Le projet de budget 2025 de la Sécu est soumis une dernière fois à l'Assemblée nationale et au Sénat la semaine prochaine, avec un possible recours au 49-3 qui ferait peser la menace d'une censure du gouvernement.
Les soins "toujours remboursés"
La menace a été brandie par l'ex-Première ministre Elisabeth Borne: "Si le budget de la Sécurité sociale devait être censuré, ça veut dire qu'au 1er janvier, votre carte vitale ne marche plus", que "les retraites ne sont plus versées", a-t-elle affirmé sur LCI.
"C'est n'importe quoi !", "faux", "alarmiste", commentent auprès de l'AFP plusieurs spécialistes des prestations sociales.
Tous sont formels : contrairement au budget de l'Etat, nécessaire pour collecter l'impôt, l'absence de loi de financement de la Sécurité sociale (LFSS) n'empêche ni le prélèvement des cotisations sociales, ni le versement des prestations dues.
"Les prestations - remboursements de soins, médicaments, indemnités liées aux arrêts maladie, pensions de retraites... - sont des droits et continueront d'être versés" aux assurés, assure notamment Vincent Dussart, professeur de droit en finances publiques et droit fiscal (Université Toulouse-Capitole).

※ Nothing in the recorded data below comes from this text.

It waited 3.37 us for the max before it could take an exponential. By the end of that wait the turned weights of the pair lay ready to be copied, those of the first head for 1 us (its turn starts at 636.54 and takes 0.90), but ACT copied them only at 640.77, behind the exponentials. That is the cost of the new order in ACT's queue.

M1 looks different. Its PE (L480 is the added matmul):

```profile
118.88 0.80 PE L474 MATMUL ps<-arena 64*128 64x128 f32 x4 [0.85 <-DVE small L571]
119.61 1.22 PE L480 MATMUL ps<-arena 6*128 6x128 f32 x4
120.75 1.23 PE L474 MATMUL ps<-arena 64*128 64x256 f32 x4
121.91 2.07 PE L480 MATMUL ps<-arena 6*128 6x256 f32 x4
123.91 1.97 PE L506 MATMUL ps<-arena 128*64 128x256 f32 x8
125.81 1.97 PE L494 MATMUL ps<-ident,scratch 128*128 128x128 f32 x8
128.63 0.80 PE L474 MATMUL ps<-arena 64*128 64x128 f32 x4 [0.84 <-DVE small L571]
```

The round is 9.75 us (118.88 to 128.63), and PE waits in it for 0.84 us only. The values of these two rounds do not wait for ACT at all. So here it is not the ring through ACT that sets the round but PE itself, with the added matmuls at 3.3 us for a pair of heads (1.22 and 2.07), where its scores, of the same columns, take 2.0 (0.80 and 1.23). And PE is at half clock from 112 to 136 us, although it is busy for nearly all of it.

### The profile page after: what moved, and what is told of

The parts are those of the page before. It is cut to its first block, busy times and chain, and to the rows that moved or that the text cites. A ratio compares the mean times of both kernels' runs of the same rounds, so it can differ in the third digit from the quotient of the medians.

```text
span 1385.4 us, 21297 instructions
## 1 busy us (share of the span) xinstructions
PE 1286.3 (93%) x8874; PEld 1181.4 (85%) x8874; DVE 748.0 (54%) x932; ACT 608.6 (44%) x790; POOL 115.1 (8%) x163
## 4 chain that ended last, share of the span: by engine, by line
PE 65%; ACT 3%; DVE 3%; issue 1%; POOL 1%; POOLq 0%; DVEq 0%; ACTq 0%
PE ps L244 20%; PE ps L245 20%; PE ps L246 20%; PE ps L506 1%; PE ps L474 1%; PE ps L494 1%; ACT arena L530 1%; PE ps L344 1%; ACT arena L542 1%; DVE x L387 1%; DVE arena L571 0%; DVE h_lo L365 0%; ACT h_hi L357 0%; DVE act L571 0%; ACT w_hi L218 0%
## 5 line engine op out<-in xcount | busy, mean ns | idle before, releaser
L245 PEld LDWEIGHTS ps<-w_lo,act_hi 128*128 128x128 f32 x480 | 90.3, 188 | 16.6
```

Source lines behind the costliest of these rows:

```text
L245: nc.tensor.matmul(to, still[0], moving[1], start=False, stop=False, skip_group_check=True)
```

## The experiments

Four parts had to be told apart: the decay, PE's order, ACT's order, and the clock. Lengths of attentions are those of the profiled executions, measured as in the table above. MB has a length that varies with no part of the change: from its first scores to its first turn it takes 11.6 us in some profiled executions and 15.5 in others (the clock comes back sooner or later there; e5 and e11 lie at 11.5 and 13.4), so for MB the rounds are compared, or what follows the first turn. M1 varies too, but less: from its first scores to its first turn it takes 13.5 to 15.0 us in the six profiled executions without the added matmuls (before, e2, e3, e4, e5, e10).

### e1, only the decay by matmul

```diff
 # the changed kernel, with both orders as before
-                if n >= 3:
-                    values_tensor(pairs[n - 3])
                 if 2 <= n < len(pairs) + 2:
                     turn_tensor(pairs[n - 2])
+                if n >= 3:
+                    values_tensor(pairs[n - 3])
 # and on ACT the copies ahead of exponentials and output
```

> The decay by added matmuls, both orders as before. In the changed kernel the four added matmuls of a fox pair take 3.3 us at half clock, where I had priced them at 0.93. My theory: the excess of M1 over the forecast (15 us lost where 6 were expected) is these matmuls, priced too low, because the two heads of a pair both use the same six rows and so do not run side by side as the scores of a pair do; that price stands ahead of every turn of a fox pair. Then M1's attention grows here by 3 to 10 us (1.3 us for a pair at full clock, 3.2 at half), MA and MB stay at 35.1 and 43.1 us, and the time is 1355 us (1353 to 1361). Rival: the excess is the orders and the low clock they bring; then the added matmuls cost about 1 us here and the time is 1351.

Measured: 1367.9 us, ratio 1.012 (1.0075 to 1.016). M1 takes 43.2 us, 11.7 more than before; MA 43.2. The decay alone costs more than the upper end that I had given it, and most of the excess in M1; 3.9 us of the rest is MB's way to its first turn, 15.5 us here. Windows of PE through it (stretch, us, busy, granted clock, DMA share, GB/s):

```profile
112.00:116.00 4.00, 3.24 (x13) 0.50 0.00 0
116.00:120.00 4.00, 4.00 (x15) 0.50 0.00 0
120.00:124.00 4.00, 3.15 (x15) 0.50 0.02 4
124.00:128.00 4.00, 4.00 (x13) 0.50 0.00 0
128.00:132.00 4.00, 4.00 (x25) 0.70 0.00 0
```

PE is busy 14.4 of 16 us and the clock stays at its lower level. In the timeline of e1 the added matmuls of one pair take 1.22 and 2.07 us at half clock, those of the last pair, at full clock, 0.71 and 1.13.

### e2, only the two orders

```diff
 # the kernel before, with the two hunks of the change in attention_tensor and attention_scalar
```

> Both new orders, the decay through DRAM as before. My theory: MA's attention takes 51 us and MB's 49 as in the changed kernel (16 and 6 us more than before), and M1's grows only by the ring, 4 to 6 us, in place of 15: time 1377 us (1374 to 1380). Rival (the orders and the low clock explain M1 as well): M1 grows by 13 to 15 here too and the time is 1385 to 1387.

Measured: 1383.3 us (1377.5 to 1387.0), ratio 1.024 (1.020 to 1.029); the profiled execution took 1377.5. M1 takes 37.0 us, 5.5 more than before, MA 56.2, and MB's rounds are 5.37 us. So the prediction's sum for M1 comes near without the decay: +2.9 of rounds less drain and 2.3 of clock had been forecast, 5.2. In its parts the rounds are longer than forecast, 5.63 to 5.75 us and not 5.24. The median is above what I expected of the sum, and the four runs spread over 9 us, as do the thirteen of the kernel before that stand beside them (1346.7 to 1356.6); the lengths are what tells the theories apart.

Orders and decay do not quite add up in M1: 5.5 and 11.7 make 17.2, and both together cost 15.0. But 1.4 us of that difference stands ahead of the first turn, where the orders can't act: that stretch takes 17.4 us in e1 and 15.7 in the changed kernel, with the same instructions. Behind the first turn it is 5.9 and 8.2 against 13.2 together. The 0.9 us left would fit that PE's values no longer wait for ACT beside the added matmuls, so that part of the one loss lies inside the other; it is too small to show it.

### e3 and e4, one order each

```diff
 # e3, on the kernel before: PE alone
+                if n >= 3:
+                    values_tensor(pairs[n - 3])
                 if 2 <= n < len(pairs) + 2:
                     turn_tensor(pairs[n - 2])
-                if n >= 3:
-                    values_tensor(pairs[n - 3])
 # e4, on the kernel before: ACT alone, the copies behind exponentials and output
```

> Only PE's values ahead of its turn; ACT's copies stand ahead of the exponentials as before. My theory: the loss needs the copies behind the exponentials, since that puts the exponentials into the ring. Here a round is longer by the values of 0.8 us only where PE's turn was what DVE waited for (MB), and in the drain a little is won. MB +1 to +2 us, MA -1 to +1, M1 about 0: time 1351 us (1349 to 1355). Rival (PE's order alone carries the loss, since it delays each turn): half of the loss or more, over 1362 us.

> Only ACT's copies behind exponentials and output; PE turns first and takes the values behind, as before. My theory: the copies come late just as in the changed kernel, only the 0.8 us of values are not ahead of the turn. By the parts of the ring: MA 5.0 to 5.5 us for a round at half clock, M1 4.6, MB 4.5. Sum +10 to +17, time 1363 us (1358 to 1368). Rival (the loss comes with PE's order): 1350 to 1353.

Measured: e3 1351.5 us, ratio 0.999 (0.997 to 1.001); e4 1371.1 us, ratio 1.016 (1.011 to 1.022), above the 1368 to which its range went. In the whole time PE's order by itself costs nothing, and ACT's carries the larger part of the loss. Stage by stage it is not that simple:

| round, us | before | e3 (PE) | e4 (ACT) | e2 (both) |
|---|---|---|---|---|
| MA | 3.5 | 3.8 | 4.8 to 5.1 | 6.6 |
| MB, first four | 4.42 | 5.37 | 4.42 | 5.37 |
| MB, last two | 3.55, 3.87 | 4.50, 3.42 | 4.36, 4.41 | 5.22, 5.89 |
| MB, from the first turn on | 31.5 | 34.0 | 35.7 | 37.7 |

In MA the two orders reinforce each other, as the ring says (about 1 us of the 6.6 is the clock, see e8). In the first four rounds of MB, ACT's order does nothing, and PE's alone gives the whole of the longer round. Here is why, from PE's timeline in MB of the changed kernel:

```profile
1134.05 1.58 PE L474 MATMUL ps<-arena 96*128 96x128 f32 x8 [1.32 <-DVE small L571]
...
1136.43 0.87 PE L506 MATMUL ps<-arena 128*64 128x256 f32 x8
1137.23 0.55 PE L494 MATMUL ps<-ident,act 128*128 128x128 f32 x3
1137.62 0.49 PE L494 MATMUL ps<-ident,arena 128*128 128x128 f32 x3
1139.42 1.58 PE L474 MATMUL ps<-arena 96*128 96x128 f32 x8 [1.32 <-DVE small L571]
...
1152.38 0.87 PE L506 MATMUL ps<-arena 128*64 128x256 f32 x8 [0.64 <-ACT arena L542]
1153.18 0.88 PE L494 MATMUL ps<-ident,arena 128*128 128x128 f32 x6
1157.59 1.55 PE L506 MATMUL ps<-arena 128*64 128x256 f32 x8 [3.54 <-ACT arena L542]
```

Les retraites "versées et revalorisées"
A l'inverse du budget de l'Etat, la LFSS n'est pas "une autorisation" de dépenser mais "des prévisions de recettes et de dépenses", soit des objectifs, non limitatifs, fixés par les pouvoirs publics, expliquent plusieurs experts.
En l'absence de LFSS, les retraites seront aussi revalorisées en janvier, "en appliquant la revalorisation prévue par la loi", soit une indexation des pensions de base sur l'inflation constatée par l'Insee fin 2024, assure un fin connaisseur de la Sécu.
Cette règle est inscrite dans le code de la Sécurité sociale. Elle peut être modifiée par une LFSS. Pour 2025, le projet de budget actuel prévoit de ne revaloriser les retraites que de la moitié de l'inflation, sauf pour les pensions inférieures au Smic qui recevraient un complément en juillet.
"Problème financier" sous quelques mois
Un article des LFSS reste toutefois indispensable, selon ces experts. Il fixe chaque année le plafond des emprunts que le "trésorier de la Sécu" (l'Agence centrale des organismes de Sécurité sociale) est autorisé à faire.
La Sécu étant en déficit important, "il faut que la loi autorise à relever ce plafond", sans quoi "les caisses se videraient", pointe un spécialiste, estimant que la Sécu dispose d'une marge de "plusieurs mois" avant la banqueroute.
Mais d'après les sources interrogées, l'exécutif devrait pouvoir régler cette question même sans budget.
Il devrait pouvoir trouver "une solution juridique dégradée en début d'année, loi ou décret, pour recréer une autorisation d'emprunt" et éviter l'interruption de versement des prestations, estime Dominique Libault, le président du Haut conseil pour le financement de la protection sociale (HCFiPS).
Mais pas de LFSS, "ça veut aussi dire aucune mesure correctrice" pour redresser les finances de la Sécu, et donc "un déficit qui part dans le décor", alerte un expert proche des administrations de Sécu.
Financement des hôpitaux
Chaque année au printemps, le gouvernement fixe les tarifs des hôpitaux publics et privés sur la base de l'objectif de dépenses de l'Assurance maladie (Ondam), partie intégrante de la LFSS.
Et s'il n'y a pas de LFSS, "il n'y a pas de base juridique solide pour fixer les nouveaux tarifs", note Dominique Libault.
"Selon toute vraisemblance, en l'absence de textes nouveaux, la seule possibilité serait de reconduire les tarifs antérieurs de 2024. Et ce n'est pas une très bonne nouvelles pour les hôpitaux", estime-t-il.
Perte de pouvoir parlementaire
"Paradoxalement, en l'absence de LFSS, le parlement se priverait d'une grande visibilité sur les comptes sociaux, et d'un pouvoir de contrôle", laissant au gouvernement "une large autonomie", note un haut fonctionnaire, spécialiste de ces questions, anonymement.
Ce serait "un choc énorme", semant le doute "sur la capacité de la France à piloter une stratégie budgétaire dans un contexte ou un redressement financier est inéluctable", commente également Dominique Libault.
"Le coût des emprunts va augmenter, donc de fait le déficit aussi, et la dépendance aux marchés financiers", alerte-t-il. "Par notre incapacité à prendre des mesures en temps utile, on aliène une partie de notre souveraineté avec une dépendance plus grande aux marchés financiers, et on ouvre la voie à des mesures encore plus drastiques à l'avenir".